Water withdrawal and consumption savings are not uniform throughout the continental United States (Fig. 8), though almost all states realized reduced withdrawal and consumption in 2013 as a result of new RE generation used for RPS compliance, even those state without an RPS. Importantly, water use was reduced in many drought-prone regions, with the largest withdrawal savings in California and the largest consumption savings in Texas. Certain states experience large withdrawal savings but lower consumption savings (e.g., New York), whereas others experience lower withdrawal savings but larger consumption savings (e.g., Pennsylvania). This regional variation reflects the type of generators and cooling systems being displaced and the water requirements of local renewable technologies deployed.

Fig. 8.


Fig. 8.

Water withdrawal and consumption benefits of RPS compliance, by state.


Six states experienced slight net increases in water consumption: Maine, New Hampshire, North Carolina, Nevada, Virginia, and Vermont. For Nevada, water consumption requirements of new geothermal facilities outweighed the water consumption savings at displaced coal- and gas-fired generators. For the five other states with an increase in net water consumption, the assumed water consumption requirements of biomass-fired technologies were greater than the water consumption savings of the displaced fossil technologies. Only one state (Vermont, which did not have an RPS in 2013) experienced a slight increase in water withdrawals, the result of in-state biomass projects serving RPS demands in other states.

Freshwater sources accounted for 82% of the withdrawal reductions and 97% of the consumption reductions. Saline water savings were concentrated in California, Connecticut, Florida, New York, and Texas. Most water consumption savings in even these states come from freshwater sources. However, withdrawal savings consist primarily of saline water in California, Connecticut, and Massachusetts owing to the types and coastal location of generators in those states. Reducing saline water withdrawals can have important impacts on the health of marine ecosystems (EPA, 2011).

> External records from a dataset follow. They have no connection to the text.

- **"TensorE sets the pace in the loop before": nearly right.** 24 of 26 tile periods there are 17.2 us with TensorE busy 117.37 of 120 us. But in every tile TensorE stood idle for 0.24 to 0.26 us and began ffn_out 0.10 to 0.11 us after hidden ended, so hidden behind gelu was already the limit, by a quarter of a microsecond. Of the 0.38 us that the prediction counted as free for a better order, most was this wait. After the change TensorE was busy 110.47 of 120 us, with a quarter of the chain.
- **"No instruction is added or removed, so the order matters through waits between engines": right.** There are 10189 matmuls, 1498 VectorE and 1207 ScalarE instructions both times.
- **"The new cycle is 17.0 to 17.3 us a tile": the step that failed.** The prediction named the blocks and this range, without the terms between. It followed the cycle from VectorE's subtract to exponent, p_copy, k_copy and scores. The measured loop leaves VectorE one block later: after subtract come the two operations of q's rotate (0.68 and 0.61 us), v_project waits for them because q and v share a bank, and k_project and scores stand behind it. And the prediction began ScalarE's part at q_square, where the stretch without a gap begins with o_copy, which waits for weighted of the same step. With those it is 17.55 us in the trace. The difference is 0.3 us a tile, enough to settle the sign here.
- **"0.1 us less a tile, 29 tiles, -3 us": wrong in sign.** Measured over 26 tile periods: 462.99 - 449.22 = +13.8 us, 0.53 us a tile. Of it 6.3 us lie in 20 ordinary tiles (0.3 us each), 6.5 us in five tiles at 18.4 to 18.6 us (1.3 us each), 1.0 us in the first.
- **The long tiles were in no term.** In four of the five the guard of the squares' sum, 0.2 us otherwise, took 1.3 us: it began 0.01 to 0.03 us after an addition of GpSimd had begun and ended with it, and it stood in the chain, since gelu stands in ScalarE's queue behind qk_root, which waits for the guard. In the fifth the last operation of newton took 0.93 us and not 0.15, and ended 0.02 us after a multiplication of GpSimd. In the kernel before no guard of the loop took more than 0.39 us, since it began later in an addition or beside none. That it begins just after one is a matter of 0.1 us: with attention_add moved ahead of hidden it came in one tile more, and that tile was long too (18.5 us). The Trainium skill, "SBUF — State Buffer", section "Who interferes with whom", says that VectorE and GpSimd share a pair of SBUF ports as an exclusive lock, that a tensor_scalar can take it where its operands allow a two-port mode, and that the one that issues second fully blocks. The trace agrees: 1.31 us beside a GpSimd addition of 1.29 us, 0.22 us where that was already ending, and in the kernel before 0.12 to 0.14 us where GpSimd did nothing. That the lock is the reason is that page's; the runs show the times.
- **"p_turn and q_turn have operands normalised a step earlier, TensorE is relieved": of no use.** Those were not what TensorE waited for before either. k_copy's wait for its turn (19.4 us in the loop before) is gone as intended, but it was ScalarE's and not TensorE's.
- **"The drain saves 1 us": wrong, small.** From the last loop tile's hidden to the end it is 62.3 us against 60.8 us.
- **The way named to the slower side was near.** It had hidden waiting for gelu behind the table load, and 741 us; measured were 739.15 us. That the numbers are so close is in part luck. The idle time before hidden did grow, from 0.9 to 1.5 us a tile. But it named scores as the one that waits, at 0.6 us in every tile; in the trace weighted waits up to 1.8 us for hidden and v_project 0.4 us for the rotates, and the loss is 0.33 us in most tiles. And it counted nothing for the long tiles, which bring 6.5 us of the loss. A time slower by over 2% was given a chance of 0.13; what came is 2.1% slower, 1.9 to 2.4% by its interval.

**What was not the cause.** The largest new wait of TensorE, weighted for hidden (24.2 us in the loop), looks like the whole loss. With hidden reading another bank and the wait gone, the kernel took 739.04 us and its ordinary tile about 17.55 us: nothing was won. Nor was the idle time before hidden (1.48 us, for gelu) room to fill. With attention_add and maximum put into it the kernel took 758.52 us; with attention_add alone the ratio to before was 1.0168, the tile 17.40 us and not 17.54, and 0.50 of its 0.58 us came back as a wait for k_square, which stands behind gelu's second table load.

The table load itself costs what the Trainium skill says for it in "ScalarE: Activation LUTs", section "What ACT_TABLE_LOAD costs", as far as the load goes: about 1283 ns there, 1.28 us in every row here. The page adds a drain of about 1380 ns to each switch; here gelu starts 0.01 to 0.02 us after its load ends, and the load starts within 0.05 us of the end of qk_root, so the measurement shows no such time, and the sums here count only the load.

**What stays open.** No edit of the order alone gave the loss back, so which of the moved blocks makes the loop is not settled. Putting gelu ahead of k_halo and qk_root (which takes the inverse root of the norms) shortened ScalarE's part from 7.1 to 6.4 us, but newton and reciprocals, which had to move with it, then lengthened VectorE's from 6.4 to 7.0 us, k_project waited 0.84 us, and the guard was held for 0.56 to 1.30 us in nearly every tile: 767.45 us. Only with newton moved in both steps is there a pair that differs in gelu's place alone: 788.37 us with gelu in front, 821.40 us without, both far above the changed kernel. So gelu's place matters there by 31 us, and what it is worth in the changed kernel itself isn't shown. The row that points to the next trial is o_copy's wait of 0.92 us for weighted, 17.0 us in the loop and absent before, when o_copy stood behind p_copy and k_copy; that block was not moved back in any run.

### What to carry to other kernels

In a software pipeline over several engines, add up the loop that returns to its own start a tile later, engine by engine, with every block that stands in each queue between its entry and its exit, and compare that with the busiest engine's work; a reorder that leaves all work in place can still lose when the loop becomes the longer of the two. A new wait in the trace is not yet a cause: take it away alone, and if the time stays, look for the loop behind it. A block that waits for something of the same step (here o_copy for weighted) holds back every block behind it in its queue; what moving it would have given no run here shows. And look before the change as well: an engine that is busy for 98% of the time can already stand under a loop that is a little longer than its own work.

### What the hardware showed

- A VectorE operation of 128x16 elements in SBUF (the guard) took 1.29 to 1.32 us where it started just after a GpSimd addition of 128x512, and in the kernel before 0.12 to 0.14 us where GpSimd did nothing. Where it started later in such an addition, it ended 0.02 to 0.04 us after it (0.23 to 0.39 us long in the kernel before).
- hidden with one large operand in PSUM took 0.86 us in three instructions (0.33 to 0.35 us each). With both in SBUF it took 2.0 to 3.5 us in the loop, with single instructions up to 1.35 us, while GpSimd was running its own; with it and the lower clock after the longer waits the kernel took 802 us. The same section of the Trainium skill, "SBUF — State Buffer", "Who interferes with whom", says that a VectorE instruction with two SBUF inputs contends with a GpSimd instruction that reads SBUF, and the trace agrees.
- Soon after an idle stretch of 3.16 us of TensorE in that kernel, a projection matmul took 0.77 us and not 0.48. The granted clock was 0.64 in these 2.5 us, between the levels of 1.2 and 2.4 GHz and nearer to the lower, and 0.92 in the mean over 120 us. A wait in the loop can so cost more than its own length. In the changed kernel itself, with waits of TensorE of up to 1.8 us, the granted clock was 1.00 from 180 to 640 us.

Though standard methods for assigning monetary value do not exist, water use reductions from RPS policies can be considered a benefit, especially where water is scarce. Reduced water demand also reduces the vulnerability of electricity supply to the availability or temperature of water, potentially avoiding electric-sector reliability events and/or the effects of reduced thermal plant efficiencies—concerns that might otherwise grow as the climate changes (DOE, 2013). Reduced power-sector water use also frees water for other uses, whether for other productive purposes (e.g., agricultural, industrial, or municipal use) or to strengthen local ecosystems (e.g., benefiting wildlife owing to greater water availability, lack of temperature change, etc.). Finally, by avoiding upstream water demands from fossil fuel supply, RE may help alleviate other energy-sector impacts on water resource quality and quantity, e.g., water otherwise used in mining, coal washing, and hydraulic fracturing (Averyt et al., 2011).

6. Gross jobs and economic development impacts

Renewable electricity generation infrastructure requires various workers and expenditures, and the workers spend money that further supports jobs and other economic activity. The physical location of supply chain impacts—and related induced impacts—are greatly affected by where materials, manufacturing, and business services occur. We estimate the potential gross, domestic jobs, and other economic impacts supported by RPS policies. Our analysis does not, however, assess economy-wide net impacts. We therefore make no claim of net economy-wide benefits or costs, and there is little reason to believe that net impacts are sizable on a global or national level (see, e.g.,Rivers, 2013).

6.1. Methods

We use NREL’s Jobs and Economic Development Impacts (JEDI) suite of models to estimate the gross jobs and economic development impacts associated with the operation and construction (including manufacturing of equipment subsequently installed) of RE facilities used to support state RPS programs. IMPLAN, a proprietary input-output model, is used instead for landfill gas, because no JEDI model exists for that technology.15 Both JEDI and IMPLAN have been commonly used for the type of analysis conducted here (e.g., Adelaja and Hailu, 2008, Bamufleh et al., 2013, Croucher, 2012,DOE (U.S. Department of Energy), 2015, Navigant, 2013, Slattery et al., 2011 and You et al., 2012).

Operational impacts are based on RE facilities used to meet RPS compliance obligations in 2013, while construction impacts are based on average annual RPS capacity additions in 2013 and 2014. Average annual additions from 2013 through 2014 are used for the construction-related impacts to mitigate annual variability in RE capacity build rates and to acknowledge that construction-related jobs and economic impacts in 2013 may be associated partly with projects completed the following year, given lags between manufacturing, construction, and commercial operations.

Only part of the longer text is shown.